Search code examples
pythonsqlmysqlpythonanywhere

Extremely slow INSERT query when database not local


I'm adding data to a MySQL 8 database on PythonAnywhere. I'm doing this via a python 3.10 script run in VSCode using an SSH Tunnel. When I add the data it takes approximately 50 seconds to add 275 rows, data in json format is 750kb so total likely a bit less than that. No error messages.

When I use the same script to add the identical data to a database on my local machine it takes 0.2 seconds. Playing with batch sized between commits reduced the total time from 75 seconds to 50 seconds, but that's the best I've got. It's for a web scraper, when the full thing is running it could have a few hundred to a few thousand rows to add/remove, so it's not tenable to leave it like this. With performance this poor I must be doing something wrong, but I can't see what it is. The timer is wrapped around the insert query, it doesn't include the ssh connection time etc.

What's going on here?

The table columns are as follows, so far now indexes being used:

"listingID int PRIMARY KEY AUTO_INCREMENT, 
types VARCHAR(11), 
town VARCHAR(255), 
postcode CHAR(5), 
price INT UNSIGNED, 
agent VARCHAR(50), 
ref VARCHAR(30), 
bedrooms SMALLINT UNSIGNED, 
rooms SMALLINT UNSIGNED, 
plot MEDIUMINT UNSIGNED, 
size MEDIUMINT UNSIGNED, 
link_url VARCHAR(1024), 
description VARCHAR(14000), 
photos TEXT, 
photos_hosted TEXT, 
gps POINT, 
id VARCHAR(80), 
types_original VARCHAR(30)"

The functions adding the data are below. As I said it completes in 0.2 seconds locally so I don't think I'm doing anything too bad there, even if it's not perfect. listings is a list of dictionaries. The weird use of dictionaries for the inserts is because I was using named placeholders with mysql.connector, but I had to switch to MySQLdb due to another problem with accessing the database, and it doesn't permit named placeholders.

def insert_data_to_table(cursor, table_name, columns_list, values_dict, gps_string):
    # Creates a string of csv %s placeholders for the values to be inserted
    placeholders = ", ".join(f"%s" for _ in values_dict.keys())

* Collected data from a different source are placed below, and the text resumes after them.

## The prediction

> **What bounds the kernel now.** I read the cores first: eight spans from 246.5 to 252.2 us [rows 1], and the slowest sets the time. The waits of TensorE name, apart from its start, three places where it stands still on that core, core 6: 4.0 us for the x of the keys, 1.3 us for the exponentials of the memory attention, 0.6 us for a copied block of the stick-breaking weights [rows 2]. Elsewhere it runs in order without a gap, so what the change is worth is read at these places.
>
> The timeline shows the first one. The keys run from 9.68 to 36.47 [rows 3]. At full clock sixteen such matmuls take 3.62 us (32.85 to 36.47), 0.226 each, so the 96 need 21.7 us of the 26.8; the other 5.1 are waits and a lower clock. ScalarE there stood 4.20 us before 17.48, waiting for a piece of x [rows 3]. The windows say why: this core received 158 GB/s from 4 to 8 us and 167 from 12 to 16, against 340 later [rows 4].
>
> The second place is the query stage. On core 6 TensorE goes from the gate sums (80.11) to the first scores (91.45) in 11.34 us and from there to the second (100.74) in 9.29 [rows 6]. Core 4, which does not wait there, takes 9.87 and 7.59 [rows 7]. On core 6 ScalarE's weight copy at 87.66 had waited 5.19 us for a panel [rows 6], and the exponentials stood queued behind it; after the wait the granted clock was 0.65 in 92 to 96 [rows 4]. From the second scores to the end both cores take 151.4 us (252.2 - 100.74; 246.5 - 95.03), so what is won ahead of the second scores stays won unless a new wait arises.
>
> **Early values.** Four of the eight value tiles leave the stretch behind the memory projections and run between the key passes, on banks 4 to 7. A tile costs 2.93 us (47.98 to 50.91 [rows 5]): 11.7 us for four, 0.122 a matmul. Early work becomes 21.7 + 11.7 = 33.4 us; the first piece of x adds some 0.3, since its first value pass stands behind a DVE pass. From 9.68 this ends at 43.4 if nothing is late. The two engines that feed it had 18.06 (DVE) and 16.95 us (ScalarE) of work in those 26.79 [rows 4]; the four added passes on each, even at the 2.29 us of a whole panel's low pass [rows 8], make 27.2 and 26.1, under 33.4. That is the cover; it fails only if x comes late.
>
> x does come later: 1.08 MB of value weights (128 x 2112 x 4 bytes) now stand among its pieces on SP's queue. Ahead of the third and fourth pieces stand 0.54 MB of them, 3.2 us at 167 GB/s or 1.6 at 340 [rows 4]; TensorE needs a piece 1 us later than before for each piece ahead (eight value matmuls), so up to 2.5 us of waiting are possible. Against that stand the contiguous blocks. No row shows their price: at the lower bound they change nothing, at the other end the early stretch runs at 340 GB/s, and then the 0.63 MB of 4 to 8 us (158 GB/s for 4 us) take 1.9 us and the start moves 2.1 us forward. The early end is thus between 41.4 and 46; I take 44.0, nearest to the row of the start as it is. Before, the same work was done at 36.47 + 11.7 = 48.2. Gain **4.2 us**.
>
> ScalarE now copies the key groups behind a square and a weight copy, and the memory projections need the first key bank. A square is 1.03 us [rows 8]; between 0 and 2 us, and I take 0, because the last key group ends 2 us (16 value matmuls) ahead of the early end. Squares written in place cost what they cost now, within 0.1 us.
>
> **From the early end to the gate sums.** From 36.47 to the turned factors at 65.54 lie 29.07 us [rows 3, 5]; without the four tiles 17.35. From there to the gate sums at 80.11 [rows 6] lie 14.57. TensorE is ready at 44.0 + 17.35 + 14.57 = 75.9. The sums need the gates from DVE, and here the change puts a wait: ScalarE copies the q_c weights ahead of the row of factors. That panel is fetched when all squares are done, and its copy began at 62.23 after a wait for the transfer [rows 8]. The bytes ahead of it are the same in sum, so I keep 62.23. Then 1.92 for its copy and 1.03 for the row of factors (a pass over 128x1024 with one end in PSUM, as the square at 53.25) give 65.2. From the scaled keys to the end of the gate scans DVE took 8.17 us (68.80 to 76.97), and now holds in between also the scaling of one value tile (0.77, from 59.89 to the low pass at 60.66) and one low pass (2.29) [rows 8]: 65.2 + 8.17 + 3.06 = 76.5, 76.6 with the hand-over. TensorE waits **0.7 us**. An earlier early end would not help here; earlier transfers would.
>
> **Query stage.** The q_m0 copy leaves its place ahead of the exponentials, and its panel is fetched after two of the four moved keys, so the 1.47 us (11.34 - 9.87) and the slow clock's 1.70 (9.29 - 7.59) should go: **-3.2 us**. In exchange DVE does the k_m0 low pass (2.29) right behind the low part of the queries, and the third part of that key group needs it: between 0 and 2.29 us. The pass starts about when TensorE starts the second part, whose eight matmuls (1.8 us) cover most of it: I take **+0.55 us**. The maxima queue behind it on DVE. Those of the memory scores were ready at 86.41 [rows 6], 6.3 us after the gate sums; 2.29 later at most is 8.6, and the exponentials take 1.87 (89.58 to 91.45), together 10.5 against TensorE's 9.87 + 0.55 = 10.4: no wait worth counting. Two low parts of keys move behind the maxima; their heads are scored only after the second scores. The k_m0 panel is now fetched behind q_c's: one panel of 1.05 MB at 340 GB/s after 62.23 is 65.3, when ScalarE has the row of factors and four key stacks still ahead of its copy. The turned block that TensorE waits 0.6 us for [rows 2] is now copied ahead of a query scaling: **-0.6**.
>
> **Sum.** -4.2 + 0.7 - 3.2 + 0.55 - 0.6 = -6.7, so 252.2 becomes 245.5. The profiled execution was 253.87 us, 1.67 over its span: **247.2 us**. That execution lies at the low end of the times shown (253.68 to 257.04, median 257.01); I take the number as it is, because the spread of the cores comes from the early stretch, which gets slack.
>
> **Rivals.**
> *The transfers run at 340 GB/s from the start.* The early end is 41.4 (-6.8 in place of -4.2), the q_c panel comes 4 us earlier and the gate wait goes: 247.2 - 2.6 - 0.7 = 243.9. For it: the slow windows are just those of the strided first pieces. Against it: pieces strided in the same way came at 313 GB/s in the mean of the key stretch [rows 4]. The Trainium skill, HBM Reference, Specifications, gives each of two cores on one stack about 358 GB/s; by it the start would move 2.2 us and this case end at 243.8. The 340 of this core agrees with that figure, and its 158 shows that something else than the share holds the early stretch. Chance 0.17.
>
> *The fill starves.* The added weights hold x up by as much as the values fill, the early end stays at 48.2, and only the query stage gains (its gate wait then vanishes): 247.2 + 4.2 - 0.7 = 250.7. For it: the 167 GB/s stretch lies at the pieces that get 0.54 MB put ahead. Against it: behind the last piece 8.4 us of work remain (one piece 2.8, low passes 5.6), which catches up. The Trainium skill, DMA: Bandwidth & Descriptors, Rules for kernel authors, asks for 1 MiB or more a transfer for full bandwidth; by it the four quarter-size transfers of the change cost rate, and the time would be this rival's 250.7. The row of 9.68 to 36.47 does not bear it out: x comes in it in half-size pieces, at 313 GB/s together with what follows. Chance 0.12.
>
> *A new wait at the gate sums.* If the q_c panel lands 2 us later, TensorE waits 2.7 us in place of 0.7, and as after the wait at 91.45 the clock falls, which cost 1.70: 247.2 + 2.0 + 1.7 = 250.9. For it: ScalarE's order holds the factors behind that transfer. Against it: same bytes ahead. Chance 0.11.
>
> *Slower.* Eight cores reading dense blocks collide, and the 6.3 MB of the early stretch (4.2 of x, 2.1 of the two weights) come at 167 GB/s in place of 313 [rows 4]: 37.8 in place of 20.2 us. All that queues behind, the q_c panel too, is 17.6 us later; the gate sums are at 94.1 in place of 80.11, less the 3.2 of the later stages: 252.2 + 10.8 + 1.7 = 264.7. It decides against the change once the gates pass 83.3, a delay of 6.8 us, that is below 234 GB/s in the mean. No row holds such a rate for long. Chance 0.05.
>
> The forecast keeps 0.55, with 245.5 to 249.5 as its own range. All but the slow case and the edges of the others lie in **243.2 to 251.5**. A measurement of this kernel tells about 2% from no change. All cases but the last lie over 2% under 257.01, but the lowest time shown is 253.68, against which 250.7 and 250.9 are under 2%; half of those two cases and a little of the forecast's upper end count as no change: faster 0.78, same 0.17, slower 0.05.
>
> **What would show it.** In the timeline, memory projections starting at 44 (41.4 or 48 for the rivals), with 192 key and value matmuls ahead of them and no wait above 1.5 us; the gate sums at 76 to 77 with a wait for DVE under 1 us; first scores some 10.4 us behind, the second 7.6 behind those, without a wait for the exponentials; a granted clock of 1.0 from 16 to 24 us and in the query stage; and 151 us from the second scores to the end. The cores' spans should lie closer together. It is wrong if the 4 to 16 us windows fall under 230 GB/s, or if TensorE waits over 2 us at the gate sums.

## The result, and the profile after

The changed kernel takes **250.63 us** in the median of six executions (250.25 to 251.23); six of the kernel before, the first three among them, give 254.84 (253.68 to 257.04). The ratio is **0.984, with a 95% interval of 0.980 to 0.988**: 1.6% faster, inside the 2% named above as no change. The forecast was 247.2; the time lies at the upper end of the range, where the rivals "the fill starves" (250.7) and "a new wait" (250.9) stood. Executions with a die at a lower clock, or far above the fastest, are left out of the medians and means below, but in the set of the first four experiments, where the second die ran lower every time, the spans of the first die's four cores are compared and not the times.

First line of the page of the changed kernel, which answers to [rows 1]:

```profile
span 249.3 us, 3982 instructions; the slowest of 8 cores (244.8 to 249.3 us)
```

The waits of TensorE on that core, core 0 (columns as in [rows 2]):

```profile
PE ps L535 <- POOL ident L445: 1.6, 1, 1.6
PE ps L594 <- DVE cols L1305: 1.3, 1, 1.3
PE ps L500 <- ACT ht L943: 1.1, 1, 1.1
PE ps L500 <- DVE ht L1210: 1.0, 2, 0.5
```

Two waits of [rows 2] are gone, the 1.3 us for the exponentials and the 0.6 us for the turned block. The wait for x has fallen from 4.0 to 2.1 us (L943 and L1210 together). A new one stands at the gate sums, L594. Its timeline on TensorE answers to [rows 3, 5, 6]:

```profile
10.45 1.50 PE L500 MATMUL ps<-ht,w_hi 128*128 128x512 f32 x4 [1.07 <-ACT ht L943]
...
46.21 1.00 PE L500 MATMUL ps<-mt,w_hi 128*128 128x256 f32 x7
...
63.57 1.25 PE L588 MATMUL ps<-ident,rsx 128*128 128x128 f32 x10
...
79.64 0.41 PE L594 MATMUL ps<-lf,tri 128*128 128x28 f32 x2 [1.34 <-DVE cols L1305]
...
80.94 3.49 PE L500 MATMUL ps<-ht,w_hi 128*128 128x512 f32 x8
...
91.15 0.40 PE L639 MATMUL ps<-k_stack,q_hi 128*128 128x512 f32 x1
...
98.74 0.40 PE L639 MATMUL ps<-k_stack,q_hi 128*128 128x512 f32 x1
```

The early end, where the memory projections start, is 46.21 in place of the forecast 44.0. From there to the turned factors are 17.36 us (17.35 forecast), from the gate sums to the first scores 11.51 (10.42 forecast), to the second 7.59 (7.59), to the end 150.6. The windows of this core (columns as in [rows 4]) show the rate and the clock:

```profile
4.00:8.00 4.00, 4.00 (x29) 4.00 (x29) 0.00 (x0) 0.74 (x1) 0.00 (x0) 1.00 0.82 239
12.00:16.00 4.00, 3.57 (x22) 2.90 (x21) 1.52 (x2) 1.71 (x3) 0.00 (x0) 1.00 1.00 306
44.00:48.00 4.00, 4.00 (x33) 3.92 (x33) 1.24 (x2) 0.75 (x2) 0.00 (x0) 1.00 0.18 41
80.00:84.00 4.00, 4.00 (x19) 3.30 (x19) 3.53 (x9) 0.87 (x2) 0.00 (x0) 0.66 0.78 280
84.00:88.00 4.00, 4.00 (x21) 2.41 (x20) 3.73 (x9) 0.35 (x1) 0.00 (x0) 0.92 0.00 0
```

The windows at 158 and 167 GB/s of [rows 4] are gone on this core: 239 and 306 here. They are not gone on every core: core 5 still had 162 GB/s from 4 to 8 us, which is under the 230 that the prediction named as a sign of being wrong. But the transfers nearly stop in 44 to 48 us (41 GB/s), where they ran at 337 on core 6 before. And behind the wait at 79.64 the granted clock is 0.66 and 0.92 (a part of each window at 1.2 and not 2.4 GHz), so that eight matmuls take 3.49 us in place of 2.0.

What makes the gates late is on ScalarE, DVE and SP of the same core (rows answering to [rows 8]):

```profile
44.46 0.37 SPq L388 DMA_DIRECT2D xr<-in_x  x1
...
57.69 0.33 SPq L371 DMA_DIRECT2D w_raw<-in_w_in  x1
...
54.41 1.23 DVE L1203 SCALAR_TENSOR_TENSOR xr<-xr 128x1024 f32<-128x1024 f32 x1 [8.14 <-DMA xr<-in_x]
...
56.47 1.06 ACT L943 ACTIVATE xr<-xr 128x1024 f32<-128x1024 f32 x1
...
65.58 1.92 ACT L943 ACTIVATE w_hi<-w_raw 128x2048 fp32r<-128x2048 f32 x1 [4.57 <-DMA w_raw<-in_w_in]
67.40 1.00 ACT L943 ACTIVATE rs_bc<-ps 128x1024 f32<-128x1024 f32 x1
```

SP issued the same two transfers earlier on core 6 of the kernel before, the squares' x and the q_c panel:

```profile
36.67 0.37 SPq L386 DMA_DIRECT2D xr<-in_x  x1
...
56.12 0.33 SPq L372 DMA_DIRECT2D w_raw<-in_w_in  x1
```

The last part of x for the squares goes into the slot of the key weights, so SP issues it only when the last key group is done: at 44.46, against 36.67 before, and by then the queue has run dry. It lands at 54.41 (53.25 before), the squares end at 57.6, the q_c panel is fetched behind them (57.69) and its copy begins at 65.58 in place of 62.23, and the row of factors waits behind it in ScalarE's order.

    # Creates a string of columns to be inserted
    columns = ", ".join(columns_list)

    # If GPS data is provided, insert specific string into query. Else build query without GPS sub string.
    if gps_string:
        insert_query = f"INSERT INTO {table_name} (gps, {columns}) VALUES ({gps_string}, {placeholders})"
    else:
        insert_query = f"INSERT INTO {table_name} ({columns}) VALUES ({placeholders})"

    cursor.execute(insert_query, tuple(values_dict.values()))

def add_listings(cursor, listings):
    print("Adding data...")
    counter = 0
    for listing in listings:
    # Committing every 50 rows rather than after each row reduces time by approx 33%, minimal differences 
     between 20, 50, 100 etc.
        if counter > 50:
            print("Commit", counter)
            db.commit()
            counter = 0
        columns_list = []

        values_dict = {key: None for key in listing if key != "gps"}

        if listing.get("gps") is None:
            gps_string = None
        elif isinstance(listing.get("gps"), list):
            gps_string = f"ST_GeomFromText('POINT({round(listing['gps'][0], 6)} {round(listing['gps'][1], 6)})', 4326)"

        for key in values_dict:
            if isinstance(listing.get(key), list):
                values_dict[key] = ":;:".join([str(x) for x in listing[key]])
            else:
                values_dict[key] = listing.get(key)
            columns_list.append(key)

        insert_data_to_table(cursor, table_name, columns_list, values_dict, gps_string)
        counter += 1
    db.commit()

Solution

  • The main issue turned out to be my inefficient code. By rewriting it to use executemany it reduced the time taken from 50s to 5s.

    Also the database is hosted in USA and I'm in France, which probably doesn't help.